All lines between the start of the listing below and the line containing "if n == 2 and", inclusive, must be repeated exactly.

━━━━━━

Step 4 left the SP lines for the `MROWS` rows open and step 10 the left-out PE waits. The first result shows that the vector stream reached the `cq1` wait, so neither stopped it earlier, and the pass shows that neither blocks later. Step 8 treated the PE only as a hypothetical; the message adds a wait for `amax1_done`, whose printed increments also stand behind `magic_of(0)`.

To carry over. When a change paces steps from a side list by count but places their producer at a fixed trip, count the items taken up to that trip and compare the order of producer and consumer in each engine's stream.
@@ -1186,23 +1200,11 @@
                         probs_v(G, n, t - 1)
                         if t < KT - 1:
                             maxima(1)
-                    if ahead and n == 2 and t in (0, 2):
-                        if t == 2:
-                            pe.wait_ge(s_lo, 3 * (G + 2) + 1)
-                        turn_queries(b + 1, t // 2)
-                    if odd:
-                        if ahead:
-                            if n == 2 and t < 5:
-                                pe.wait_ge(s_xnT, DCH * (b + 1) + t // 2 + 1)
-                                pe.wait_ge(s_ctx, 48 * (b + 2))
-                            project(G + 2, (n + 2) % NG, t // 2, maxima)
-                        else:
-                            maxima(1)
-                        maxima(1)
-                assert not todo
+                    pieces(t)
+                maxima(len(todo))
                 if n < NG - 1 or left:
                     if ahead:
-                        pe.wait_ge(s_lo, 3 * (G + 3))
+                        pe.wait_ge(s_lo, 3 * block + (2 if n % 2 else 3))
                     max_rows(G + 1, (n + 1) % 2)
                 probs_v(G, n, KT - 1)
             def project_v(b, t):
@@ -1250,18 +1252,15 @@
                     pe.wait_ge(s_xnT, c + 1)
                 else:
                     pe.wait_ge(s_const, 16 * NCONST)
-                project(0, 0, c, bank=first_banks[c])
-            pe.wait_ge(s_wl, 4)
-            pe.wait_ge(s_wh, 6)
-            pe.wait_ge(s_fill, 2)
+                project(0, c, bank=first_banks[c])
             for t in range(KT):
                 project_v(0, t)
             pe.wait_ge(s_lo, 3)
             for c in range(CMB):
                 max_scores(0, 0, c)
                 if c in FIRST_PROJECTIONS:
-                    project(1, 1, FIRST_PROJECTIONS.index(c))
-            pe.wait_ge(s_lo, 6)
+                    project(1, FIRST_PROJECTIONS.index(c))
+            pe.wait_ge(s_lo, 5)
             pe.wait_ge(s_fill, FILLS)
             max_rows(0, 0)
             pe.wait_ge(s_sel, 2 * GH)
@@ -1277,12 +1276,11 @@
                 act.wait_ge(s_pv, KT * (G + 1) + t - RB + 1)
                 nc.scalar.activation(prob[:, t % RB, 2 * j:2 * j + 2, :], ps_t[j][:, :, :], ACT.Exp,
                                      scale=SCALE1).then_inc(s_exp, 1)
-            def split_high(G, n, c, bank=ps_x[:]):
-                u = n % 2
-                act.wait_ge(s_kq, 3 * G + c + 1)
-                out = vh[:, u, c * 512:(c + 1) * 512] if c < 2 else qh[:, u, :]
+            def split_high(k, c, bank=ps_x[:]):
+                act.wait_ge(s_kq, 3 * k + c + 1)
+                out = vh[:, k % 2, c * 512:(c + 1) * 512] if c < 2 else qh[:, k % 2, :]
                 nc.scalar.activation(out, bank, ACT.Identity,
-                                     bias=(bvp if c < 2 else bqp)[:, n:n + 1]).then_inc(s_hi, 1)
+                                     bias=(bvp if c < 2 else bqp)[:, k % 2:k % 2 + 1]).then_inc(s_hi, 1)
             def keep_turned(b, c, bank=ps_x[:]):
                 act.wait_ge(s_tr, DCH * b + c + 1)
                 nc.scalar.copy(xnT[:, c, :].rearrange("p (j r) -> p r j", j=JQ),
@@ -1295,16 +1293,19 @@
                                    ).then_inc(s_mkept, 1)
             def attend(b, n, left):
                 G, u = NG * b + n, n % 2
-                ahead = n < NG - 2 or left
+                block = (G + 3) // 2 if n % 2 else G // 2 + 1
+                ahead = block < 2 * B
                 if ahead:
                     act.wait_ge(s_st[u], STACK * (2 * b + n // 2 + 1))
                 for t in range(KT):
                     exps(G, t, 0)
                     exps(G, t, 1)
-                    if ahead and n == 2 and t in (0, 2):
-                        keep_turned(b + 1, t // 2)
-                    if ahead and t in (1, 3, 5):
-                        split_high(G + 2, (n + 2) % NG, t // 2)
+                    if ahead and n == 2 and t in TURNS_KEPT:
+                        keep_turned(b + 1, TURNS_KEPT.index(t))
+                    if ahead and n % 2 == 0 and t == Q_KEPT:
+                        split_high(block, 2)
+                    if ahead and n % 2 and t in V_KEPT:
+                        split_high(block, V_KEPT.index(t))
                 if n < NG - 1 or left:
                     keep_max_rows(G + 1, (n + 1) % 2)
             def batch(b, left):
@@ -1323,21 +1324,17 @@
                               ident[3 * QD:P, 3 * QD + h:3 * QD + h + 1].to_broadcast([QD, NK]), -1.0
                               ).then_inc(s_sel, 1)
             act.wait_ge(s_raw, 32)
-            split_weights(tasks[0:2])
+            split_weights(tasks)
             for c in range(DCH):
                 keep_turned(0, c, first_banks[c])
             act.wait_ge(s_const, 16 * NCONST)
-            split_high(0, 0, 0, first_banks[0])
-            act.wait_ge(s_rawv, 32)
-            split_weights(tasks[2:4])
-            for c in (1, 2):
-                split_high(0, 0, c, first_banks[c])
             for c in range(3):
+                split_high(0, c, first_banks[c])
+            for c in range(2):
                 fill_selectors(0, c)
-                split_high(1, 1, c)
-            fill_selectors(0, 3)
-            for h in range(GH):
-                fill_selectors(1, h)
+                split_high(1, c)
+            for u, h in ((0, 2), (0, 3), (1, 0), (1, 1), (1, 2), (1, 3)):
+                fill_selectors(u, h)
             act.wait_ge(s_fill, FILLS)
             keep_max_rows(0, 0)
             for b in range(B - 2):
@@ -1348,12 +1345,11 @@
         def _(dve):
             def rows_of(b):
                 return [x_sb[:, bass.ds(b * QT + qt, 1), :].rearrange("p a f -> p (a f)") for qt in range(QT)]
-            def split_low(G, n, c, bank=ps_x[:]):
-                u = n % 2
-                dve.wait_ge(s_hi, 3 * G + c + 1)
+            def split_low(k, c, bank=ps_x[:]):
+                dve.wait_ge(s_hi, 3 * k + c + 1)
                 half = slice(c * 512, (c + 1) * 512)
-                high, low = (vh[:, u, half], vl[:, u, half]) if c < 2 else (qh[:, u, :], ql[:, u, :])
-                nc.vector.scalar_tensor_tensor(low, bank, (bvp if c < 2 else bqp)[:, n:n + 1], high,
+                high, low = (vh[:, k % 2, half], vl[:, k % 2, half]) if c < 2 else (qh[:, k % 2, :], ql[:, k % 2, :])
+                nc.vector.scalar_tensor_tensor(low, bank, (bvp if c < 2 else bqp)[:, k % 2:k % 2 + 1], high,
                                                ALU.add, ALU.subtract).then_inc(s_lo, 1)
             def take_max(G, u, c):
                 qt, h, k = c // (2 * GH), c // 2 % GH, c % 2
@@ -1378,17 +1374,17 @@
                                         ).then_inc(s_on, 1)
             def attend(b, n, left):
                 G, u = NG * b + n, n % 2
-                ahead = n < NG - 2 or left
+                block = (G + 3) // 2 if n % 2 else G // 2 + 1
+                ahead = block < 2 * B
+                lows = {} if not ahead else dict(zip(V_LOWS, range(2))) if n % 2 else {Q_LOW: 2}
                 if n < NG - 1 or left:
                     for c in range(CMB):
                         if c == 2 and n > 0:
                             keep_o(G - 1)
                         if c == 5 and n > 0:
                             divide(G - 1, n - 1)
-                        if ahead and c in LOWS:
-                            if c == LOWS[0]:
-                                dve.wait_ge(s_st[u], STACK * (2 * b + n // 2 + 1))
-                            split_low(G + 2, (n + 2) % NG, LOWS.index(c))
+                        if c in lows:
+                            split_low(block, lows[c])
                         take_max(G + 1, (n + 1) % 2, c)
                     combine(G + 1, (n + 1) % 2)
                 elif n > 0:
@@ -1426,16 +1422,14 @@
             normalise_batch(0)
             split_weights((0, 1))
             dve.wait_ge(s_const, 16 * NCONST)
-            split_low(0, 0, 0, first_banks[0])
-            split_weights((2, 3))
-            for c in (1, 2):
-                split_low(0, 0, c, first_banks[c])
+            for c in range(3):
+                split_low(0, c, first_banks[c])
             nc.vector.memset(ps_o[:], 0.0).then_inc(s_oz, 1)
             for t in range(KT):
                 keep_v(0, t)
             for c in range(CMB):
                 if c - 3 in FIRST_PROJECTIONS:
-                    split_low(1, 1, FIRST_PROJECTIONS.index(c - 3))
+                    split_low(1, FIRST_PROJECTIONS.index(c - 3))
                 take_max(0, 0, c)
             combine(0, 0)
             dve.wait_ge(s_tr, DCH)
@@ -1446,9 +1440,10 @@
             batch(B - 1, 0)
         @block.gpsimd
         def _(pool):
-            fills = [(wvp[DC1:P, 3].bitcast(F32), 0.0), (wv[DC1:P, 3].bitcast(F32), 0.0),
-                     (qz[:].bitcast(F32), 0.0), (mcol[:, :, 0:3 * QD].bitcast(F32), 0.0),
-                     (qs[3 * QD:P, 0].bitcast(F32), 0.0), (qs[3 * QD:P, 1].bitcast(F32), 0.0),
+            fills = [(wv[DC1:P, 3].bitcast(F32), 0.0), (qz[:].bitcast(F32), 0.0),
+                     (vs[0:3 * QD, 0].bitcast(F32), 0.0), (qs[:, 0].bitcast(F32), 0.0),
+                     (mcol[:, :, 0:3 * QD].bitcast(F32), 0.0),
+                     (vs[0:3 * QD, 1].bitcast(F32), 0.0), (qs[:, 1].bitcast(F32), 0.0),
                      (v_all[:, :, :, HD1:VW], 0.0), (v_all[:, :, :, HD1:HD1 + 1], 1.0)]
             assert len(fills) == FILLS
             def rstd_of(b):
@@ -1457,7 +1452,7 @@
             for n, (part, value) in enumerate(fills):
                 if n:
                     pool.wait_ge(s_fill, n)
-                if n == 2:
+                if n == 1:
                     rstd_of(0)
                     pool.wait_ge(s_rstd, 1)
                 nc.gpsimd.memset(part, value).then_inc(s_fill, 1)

━━━━━━

| Output for this exercise |
Step 4 left the SP lines for the `MROWS` rows open and step 10 the left-out PE waits. The first result shows that the vector stream reached the `cq1` wait, so neither stopped it earlier, and the pass shows that neither blocks later. Step 8 treated the PE only as a hypothetical; the message adds a wait for `amax1_done`, whose printed increments also stand behind `magic_of(0)`.

To carry over. When a change paces steps from a side list by count but places their producer at a fixed trip, count the items taken up to that trip and compare the order of producer and consumer in each engine's stream.
@@ -1186,23 +1200,11 @@
                         probs_v(G, n, t - 1)
                         if t < KT - 1:
                             maxima(1)
-                    if ahead and n == 2 and t in (0, 2):
-                        if t == 2:
-                            pe.wait_ge(s_lo, 3 * (G + 2) + 1)
-                        turn_queries(b + 1, t // 2)
-                    if odd:
-                        if ahead:
-                            if n == 2 and t < 5:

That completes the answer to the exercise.